In this study, 100 children were included (58 boys and 42 girls) with a median age of 39.5 (12-47) months. Ninety children were diagnosed with pathologically proven acute appendicitis. The area under ROC curve of AS was 0.73, AIR score was 0.79, and PAS was 0.69 ( > 0.05, respectively). In children with low risk of acute appendicitis, negative predictive values were 75.0% for AS, 50.0% for AIR score, and 66.7% for PAS ( < 0.05, respectively). The positive predictive values in children with high risk of acute appendicitis were of 92.7% for AS, 92.6% for AIR score, and 93.6% for PAS ( > 0.05, respectively). AS, AIR score, and PAS plus positive ultrasonography have 0.58, 0.49, and 0.88 area under ROC curve.
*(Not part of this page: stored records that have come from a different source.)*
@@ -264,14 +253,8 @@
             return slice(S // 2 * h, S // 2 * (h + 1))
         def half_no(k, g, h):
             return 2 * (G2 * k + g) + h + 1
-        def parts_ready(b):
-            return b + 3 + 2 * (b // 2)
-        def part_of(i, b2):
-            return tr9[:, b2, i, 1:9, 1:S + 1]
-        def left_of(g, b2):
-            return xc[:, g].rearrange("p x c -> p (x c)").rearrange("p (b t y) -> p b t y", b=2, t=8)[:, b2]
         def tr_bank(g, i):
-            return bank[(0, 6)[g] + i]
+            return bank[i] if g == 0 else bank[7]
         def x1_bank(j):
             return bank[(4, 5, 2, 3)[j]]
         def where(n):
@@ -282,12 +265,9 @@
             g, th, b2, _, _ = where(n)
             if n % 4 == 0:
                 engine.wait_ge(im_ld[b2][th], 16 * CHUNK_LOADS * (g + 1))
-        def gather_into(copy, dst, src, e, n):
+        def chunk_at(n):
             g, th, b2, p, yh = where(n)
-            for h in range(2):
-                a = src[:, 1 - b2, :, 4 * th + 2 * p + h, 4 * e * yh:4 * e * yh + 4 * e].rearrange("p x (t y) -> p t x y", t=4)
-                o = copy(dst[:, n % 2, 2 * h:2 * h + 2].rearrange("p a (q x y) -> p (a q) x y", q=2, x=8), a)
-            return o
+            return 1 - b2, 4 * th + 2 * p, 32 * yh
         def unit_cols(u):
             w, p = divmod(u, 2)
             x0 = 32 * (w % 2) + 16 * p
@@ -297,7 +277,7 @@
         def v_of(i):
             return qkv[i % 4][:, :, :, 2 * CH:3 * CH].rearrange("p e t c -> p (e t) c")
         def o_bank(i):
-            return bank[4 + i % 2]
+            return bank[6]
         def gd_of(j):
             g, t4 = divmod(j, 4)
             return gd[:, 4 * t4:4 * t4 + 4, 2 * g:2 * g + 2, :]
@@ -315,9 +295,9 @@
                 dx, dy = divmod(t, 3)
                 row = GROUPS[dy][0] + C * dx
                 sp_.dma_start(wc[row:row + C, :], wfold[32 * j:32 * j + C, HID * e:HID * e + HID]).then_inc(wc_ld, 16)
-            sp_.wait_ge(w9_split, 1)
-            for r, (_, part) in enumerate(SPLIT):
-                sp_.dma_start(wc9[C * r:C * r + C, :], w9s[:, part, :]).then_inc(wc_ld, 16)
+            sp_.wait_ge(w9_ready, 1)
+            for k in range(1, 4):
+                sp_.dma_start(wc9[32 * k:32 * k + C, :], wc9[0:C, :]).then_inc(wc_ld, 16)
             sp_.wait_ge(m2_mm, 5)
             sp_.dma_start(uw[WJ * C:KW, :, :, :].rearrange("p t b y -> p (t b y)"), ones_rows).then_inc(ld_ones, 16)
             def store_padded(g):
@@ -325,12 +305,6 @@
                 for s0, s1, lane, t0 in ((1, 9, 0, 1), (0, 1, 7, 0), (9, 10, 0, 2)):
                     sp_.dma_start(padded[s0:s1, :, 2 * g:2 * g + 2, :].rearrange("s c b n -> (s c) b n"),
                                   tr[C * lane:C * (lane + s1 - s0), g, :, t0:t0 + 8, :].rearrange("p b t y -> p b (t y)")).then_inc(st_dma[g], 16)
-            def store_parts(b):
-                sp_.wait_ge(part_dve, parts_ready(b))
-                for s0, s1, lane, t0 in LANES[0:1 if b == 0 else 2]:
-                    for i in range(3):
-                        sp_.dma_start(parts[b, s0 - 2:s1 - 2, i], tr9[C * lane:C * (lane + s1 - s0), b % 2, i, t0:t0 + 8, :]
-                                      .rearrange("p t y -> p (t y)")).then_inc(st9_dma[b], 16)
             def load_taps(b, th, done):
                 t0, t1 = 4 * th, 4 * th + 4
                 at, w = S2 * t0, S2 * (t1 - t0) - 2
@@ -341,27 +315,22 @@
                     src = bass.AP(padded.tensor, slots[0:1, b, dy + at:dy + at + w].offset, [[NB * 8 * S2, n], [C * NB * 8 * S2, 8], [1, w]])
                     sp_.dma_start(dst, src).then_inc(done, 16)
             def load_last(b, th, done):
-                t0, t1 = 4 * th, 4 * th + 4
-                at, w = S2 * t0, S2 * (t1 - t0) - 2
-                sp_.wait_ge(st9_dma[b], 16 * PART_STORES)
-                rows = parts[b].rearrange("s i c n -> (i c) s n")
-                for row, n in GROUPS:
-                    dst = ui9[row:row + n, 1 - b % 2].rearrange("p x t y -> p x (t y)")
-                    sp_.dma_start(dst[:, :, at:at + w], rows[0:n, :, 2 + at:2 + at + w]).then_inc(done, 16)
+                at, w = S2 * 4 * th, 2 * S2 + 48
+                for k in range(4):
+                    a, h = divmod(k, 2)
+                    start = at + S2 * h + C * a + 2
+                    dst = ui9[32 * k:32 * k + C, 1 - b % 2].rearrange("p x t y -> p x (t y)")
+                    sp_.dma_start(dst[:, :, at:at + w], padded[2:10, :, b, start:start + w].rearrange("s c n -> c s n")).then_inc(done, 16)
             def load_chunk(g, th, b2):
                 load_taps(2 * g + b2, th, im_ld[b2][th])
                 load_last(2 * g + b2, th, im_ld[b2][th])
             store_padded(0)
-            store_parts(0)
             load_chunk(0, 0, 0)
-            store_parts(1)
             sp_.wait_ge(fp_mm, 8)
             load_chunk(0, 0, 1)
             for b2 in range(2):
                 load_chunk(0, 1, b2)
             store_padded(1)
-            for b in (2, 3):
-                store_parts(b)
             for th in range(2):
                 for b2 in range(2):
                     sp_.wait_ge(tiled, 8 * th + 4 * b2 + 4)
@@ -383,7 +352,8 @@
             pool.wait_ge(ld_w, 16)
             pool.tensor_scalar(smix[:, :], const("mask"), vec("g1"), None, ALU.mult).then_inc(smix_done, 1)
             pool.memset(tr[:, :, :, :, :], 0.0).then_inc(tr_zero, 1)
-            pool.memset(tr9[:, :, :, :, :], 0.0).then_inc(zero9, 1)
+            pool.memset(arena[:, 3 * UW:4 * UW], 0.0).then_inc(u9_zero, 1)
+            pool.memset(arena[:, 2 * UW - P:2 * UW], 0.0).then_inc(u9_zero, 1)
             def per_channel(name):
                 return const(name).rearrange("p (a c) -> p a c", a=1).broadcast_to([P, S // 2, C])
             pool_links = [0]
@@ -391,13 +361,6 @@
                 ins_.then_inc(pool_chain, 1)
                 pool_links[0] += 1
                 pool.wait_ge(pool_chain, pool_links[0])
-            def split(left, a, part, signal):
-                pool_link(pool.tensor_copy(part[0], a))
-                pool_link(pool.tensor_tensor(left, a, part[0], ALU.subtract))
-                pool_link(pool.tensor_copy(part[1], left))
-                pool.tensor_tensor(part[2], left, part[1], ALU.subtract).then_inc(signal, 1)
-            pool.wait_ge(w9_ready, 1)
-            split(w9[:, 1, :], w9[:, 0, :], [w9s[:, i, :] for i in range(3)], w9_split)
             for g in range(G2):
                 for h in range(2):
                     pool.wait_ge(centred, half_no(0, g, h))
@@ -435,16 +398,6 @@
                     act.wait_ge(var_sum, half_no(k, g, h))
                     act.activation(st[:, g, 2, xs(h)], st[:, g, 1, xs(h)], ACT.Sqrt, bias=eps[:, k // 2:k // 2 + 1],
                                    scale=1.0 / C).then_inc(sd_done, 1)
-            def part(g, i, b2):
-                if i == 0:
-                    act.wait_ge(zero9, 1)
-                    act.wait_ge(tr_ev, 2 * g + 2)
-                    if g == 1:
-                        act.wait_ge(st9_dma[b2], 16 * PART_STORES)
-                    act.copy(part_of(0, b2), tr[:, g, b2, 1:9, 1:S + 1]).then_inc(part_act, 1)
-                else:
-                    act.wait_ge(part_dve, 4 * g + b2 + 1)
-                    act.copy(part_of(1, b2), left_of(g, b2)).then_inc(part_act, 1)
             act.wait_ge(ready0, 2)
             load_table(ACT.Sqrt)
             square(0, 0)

The three scores can be of assistance in the suspicion of acute appendicitis. PAS markedly improved combined with positive ultrasonography, but none can be used in setting the diagnosis of acute appendicitis in young children.
急性阑尾炎的诊断较为困难,尤其是对于年龄小于 4 岁的儿童。本研究旨在评估 Alvarado 评分(AS)、阑尾炎炎症反应(AIR)评分和儿科阑尾炎评分(PAS)在 4 岁以下儿童中的诊断价值。
回顾性纳入 2005 年至 2019 年间行阑尾切除术的所有年龄小于 4 岁的儿童。使用接受者操作特征曲线(ROC)下面积和计算最佳临界值截断点的诊断性能来分析评分的诊断性能。
本研究纳入了 100 名儿童(58 名男孩和 42 名女孩),中位年龄为 39.5(12-47)个月。90 名儿童被诊断为经病理证实的急性阑尾炎。AS 的 ROC 曲线下面积为 0.73,AIR 评分的 ROC 曲线下面积为 0.79,PAS 的 ROC 曲线下面积为 0.69(均>0.05)。在急性阑尾炎低风险患儿中,AS 的阴性预测值为 75.0%,AIR 评分的阴性预测值为 50.0%,PAS 的阴性预测值为 66.7%(均<0.05)。在急性阑尾炎高风险患儿中,AS 的阳性预测值为 92.7%,AIR 评分的阳性预测值为 92.6%,PAS 的阳性预测值为 93.6%(均>0.05)。AS、AIR 评分和 PAS 联合阳性超声的 ROC 曲线下面积分别为 0.58、0.49 和 0.88。
这三种评分有助于怀疑急性阑尾炎。PAS 显著提高了联合阳性超声检查的诊断准确性,但在诊断幼儿急性阑尾炎方面均无显著价值。